St Edmund Hall, Oxford
Mezzanine Teaching Hub

Located in the existing Wolfson Dining Hall, a brutalist building designed by Kenneth Stevens and Associates in 1966, a new mezzanine intervention provides two, tiered lecture theatres (49 seats each) which deploys into a single 98 seat lecture theatre; 3 seminar rooms and generous plenary space. Combined with the adaptive reuse of the Jarvis Doctorow Hall into teaching rooms, the hub gathers dispersed teaching spaces from across the college. A new entry and lobby to the teaching hub at mezzanine level will complement the existing entry to Jarvis Doctorow Hall. The refurbishment of Upper Quad will also be included in the project scope to provide outdoor spill-out space with planted seating pavilions populating the quad.

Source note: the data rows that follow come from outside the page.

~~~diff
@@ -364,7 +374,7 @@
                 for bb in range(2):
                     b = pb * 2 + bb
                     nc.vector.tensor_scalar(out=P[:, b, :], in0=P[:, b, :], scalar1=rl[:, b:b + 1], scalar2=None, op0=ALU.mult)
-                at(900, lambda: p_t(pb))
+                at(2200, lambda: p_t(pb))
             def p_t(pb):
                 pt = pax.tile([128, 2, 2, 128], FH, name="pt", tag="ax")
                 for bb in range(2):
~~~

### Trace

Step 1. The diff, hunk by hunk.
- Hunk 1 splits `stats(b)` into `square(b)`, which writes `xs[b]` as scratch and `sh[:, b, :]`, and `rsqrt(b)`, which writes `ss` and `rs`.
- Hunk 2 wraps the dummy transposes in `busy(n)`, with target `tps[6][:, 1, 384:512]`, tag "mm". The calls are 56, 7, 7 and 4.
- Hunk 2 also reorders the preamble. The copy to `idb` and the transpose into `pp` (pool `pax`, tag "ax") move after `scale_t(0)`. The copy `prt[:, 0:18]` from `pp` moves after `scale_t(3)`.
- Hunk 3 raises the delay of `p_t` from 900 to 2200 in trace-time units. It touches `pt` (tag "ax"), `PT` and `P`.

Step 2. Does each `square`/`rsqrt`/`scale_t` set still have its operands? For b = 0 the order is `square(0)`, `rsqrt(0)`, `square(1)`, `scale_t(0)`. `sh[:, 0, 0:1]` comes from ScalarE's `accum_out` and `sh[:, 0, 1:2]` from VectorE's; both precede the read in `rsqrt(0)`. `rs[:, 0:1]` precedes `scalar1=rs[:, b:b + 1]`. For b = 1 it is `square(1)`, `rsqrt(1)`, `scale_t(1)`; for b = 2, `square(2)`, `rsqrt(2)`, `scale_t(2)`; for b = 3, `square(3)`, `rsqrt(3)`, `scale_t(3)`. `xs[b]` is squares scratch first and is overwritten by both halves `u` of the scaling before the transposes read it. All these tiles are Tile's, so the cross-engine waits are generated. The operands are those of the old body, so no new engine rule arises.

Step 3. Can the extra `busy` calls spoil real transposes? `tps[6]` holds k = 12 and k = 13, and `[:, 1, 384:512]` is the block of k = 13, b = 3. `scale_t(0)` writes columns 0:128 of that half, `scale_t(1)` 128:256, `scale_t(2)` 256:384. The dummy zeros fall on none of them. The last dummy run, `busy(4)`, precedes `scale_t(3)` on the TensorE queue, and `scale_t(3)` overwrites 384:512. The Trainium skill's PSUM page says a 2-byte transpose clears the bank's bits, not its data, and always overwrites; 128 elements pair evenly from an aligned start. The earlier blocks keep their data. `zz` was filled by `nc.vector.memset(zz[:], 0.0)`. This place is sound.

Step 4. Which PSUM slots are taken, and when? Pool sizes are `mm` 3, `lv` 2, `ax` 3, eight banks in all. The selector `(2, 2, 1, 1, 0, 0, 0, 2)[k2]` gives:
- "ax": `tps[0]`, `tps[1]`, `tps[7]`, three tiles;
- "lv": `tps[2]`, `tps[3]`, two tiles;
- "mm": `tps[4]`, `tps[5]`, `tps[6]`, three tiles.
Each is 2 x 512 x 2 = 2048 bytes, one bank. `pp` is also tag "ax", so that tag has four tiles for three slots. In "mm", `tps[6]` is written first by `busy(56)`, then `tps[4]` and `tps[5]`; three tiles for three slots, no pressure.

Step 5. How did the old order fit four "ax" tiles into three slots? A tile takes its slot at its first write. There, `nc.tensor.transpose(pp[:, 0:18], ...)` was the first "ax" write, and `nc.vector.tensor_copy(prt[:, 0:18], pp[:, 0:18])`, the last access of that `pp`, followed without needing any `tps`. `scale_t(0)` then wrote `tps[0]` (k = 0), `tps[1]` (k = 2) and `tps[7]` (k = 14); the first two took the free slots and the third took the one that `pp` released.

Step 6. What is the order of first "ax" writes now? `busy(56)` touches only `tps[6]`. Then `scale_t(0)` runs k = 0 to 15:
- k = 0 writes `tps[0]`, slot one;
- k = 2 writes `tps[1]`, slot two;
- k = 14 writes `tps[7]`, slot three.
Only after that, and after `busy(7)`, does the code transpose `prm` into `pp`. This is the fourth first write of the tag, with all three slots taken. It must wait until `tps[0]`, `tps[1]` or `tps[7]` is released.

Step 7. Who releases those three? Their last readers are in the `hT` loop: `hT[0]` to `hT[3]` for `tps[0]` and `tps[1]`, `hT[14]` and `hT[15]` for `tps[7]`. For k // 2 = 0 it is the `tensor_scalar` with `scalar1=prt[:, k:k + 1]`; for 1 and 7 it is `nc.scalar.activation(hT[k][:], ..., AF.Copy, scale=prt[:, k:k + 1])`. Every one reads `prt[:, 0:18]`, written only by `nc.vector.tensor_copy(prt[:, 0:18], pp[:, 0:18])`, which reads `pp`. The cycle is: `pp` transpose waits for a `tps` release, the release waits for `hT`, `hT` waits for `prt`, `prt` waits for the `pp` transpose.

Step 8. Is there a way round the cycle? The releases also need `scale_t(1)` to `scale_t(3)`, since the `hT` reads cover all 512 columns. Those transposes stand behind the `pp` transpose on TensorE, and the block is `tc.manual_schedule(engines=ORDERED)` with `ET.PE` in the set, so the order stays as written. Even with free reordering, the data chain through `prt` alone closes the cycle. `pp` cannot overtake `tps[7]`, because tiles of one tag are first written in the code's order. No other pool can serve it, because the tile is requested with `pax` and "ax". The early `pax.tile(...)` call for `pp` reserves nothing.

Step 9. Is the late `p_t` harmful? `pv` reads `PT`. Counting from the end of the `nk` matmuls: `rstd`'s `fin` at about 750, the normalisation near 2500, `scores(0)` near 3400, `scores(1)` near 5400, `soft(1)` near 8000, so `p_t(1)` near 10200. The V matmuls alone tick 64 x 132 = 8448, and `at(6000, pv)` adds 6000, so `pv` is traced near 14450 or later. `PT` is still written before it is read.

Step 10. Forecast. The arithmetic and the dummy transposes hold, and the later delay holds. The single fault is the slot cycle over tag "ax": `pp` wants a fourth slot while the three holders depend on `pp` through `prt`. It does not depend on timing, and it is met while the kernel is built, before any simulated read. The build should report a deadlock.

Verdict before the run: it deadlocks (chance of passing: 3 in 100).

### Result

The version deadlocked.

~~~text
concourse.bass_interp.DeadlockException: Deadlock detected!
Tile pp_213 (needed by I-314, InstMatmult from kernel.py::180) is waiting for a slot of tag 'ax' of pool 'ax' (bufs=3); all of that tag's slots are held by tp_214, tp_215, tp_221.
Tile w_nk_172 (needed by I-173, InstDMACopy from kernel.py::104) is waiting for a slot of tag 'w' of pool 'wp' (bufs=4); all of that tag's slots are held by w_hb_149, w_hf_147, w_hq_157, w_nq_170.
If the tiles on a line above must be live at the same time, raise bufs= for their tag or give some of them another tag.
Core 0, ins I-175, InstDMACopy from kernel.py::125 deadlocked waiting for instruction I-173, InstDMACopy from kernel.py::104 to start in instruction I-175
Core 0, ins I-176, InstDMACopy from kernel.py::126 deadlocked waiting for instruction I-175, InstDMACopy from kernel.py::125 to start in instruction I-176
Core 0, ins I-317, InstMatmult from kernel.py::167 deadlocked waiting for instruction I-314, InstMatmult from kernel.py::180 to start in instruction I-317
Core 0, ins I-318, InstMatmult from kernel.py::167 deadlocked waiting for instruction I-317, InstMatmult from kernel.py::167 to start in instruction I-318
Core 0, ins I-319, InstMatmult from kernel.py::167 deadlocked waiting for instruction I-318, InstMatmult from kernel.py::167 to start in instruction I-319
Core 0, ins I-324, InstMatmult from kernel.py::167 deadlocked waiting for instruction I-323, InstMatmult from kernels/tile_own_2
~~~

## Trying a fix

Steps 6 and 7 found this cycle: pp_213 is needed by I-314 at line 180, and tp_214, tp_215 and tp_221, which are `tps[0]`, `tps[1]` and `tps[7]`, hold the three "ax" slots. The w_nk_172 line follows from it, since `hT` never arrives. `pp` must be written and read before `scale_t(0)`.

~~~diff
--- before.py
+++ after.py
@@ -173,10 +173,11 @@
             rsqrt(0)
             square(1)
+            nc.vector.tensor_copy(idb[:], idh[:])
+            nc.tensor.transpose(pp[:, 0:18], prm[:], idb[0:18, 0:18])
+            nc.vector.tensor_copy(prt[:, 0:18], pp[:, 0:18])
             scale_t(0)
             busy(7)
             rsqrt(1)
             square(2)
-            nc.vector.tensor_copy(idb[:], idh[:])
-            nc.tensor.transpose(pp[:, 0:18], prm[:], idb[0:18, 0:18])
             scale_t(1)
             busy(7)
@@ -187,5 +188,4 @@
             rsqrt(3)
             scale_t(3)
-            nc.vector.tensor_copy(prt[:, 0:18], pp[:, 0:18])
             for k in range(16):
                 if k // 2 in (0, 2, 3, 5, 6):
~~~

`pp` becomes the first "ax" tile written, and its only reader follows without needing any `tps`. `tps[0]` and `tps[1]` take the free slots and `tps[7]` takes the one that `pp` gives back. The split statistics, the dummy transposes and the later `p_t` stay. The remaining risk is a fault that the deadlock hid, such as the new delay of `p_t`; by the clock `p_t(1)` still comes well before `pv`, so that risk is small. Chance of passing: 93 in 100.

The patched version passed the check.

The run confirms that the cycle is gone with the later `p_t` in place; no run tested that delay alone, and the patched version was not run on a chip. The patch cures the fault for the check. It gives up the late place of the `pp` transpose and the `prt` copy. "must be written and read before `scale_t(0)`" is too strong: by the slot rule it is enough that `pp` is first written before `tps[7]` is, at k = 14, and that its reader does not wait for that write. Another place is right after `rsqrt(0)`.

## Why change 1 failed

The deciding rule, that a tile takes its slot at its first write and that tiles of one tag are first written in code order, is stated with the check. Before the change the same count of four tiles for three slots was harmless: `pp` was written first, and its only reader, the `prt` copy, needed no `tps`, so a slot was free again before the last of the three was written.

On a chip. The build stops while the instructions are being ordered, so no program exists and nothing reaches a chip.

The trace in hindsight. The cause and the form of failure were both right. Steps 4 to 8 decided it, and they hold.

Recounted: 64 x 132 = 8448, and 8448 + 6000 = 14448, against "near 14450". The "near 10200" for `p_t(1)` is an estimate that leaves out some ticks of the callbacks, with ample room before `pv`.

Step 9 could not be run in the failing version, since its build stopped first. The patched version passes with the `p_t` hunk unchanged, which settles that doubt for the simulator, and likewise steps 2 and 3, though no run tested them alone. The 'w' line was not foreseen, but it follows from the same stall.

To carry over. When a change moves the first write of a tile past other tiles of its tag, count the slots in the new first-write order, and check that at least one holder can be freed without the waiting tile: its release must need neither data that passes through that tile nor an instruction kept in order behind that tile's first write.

There is no change to the existing dining hall footprint, however the room volume changes dramatically with the introduction of the mezzanine. This is compensated for by increasing the amount of glazing to the western façade. A void over high table and the western edge of the mezzanine will provide a memory of the original hall volume. Following the underside of the raked lecture theatre the new mezzanine results in a dynamic intervention into the dining hall void. By rising up to the seminar room level there is a natural amplification of the volume towards high table.

 

To exaggerate the suspended nature of the mezzanine the façade will be a mixture of solid and transparent elements hanging in the air. The profile of the underside of the mezzanine redefines the spatial qualities of the dining hall and provides the ideal opportunity to improve the acoustic qualities of the space. Acting as a beacon, the mezzanine intervention hangs from the structure above and will draw attention to the new teaching hub. To accentuate the contrast with the brutalist interior of the dining hall the mezzanine intervention will be refined and colourful. Materials are selected in accordance with characteristics to support this approach.